**EXERCISE DETAILS:**
Give back only the lines in the records below from the one with "An increment on" to the one with "## The review in hindsight", both inclusive, word for word.

*** Opening RECORD SET ***

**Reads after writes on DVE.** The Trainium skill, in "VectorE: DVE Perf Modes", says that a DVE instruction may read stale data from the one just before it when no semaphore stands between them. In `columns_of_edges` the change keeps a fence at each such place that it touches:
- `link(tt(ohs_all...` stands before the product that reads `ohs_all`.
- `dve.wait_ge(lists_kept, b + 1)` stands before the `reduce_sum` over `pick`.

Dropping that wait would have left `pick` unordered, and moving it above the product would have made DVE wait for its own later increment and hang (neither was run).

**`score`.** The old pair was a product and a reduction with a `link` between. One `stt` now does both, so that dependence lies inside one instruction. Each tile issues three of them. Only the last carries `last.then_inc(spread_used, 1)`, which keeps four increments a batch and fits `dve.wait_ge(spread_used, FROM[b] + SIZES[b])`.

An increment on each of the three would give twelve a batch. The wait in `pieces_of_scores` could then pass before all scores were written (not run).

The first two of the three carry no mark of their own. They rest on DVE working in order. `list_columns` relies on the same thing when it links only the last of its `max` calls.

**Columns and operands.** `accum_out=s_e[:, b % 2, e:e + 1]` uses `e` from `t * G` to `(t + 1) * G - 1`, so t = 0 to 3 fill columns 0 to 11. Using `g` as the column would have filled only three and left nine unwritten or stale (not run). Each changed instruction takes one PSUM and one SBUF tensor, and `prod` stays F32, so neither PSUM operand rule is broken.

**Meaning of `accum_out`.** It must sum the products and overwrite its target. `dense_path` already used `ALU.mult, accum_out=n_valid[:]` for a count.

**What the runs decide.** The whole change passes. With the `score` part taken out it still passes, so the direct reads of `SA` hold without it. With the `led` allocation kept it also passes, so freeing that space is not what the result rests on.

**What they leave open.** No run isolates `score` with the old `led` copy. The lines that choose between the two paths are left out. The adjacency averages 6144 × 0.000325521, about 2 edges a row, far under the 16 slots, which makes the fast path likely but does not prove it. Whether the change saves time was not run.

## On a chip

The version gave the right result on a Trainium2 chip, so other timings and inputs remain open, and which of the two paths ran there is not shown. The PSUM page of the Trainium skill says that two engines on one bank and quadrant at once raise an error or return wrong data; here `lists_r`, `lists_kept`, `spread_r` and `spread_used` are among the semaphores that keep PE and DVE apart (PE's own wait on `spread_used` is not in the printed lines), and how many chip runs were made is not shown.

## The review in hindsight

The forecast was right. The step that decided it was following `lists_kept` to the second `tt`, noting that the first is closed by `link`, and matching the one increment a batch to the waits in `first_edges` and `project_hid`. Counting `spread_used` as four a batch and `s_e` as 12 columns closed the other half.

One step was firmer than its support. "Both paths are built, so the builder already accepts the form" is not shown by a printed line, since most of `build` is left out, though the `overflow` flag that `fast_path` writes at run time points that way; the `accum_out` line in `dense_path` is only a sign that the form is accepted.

*** Closing RECORD SET ***

**COMPLETED EXERCISE:**
An increment on each of the three would give twelve a batch. The wait in `pieces_of_scores` could then pass before all scores were written (not run).

The first two of the three carry no mark of their own. They rest on DVE working in order. `list_columns` relies on the same thing when it links only the last of its `max` calls.

**Columns and operands.** `accum_out=s_e[:, b % 2, e:e + 1]` uses `e` from `t * G` to `(t + 1) * G - 1`, so t = 0 to 3 fill columns 0 to 11. Using `g` as the column would have filled only three and left nine unwritten or stale (not run). Each changed instruction takes one PSUM and one SBUF tensor, and `prod` stays F32, so neither PSUM operand rule is broken.

**Meaning of `accum_out`.** It must sum the products and overwrite its target. `dense_path` already used `ALU.mult, accum_out=n_valid[:]` for a count.

**What the runs decide.** The whole change passes. With the `score` part taken out it still passes, so the direct reads of `SA` hold without it. With the `led` allocation kept it also passes, so freeing that space is not what the result rests on.

**What they leave open.** No run isolates `score` with the old `led` copy. The lines that choose between the two paths are left out. The adjacency averages 6144 × 0.000325521, about 2 edges a row, far under the 16 slots, which makes the fast path likely but does not prove it. Whether the change saves time was not run.

## On a chip

The version gave the right result on a Trainium2 chip, so other timings and inputs remain open, and which of the two paths ran there is not shown. The PSUM page of the Trainium skill says that two engines on one bank and quadrant at once raise an error or return wrong data; here `lists_r`, `lists_kept`, `spread_r` and `spread_used` are among the semaphores that keep PE and DVE apart (PE's own wait on `spread_used` is not in the printed lines), and how many chip runs were made is not shown.

## The review in hindsight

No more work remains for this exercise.